Work to be completed:
Reproduce the first line of the entries that follow and each later line, word for word, ending with the one containing "14 + 2 * which)".
*** Opening Exercise material ***
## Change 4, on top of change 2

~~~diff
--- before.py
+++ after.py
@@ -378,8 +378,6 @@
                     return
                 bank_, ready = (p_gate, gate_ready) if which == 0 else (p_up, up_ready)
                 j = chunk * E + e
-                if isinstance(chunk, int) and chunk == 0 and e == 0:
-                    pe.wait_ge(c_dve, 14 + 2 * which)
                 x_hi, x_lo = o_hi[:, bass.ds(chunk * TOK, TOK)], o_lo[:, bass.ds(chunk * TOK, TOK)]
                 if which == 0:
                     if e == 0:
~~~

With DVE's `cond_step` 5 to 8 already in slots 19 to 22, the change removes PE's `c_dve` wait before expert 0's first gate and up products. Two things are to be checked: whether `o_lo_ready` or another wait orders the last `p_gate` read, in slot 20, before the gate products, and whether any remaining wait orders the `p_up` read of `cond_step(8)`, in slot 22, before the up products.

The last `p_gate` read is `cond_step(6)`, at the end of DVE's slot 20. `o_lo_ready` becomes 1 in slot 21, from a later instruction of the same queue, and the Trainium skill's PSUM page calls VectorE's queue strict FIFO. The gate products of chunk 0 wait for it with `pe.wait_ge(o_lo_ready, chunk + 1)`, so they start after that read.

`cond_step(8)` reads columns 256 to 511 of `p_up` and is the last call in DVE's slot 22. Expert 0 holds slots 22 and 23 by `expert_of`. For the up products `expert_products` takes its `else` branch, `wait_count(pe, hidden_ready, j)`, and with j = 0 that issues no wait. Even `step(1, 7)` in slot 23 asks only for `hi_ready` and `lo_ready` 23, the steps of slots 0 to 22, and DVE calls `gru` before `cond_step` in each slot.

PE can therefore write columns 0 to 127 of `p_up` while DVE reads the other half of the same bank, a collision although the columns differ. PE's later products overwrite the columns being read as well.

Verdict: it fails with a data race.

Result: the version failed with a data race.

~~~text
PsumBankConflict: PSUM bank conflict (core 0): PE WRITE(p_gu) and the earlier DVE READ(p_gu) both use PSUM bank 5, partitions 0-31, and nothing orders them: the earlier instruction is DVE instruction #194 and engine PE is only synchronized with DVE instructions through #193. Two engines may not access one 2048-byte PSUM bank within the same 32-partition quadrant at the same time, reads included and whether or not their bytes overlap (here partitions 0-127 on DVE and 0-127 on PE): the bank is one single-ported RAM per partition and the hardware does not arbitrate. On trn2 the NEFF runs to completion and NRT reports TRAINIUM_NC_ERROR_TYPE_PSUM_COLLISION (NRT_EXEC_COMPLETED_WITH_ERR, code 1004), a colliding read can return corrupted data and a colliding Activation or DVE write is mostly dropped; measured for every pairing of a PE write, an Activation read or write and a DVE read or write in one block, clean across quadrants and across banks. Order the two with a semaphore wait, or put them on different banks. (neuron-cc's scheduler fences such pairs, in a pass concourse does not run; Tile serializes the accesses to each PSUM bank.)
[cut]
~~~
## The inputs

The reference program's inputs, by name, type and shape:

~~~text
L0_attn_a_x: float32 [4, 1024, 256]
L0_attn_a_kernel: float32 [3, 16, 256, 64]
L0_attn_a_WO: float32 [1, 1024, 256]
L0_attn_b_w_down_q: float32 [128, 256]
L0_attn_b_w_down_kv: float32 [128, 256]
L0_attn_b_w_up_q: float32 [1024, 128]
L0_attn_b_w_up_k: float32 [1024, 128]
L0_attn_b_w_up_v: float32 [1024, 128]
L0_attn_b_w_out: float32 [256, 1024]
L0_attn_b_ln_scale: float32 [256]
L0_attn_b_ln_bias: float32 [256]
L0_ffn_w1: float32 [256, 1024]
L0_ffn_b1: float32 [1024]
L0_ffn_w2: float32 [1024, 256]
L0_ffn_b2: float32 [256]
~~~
*** Closing Exercise material ***
Answer to this problem:
## Change 4, on top of change 2

~~~diff
--- before.py
+++ after.py
@@ -378,8 +378,6 @@
                     return
                 bank_, ready = (p_gate, gate_ready) if which == 0 else (p_up, up_ready)
                 j = chunk * E + e
-                if isinstance(chunk, int) and chunk == 0 and e == 0:
-                    pe.wait_ge(c_dve, 14 + 2 * which)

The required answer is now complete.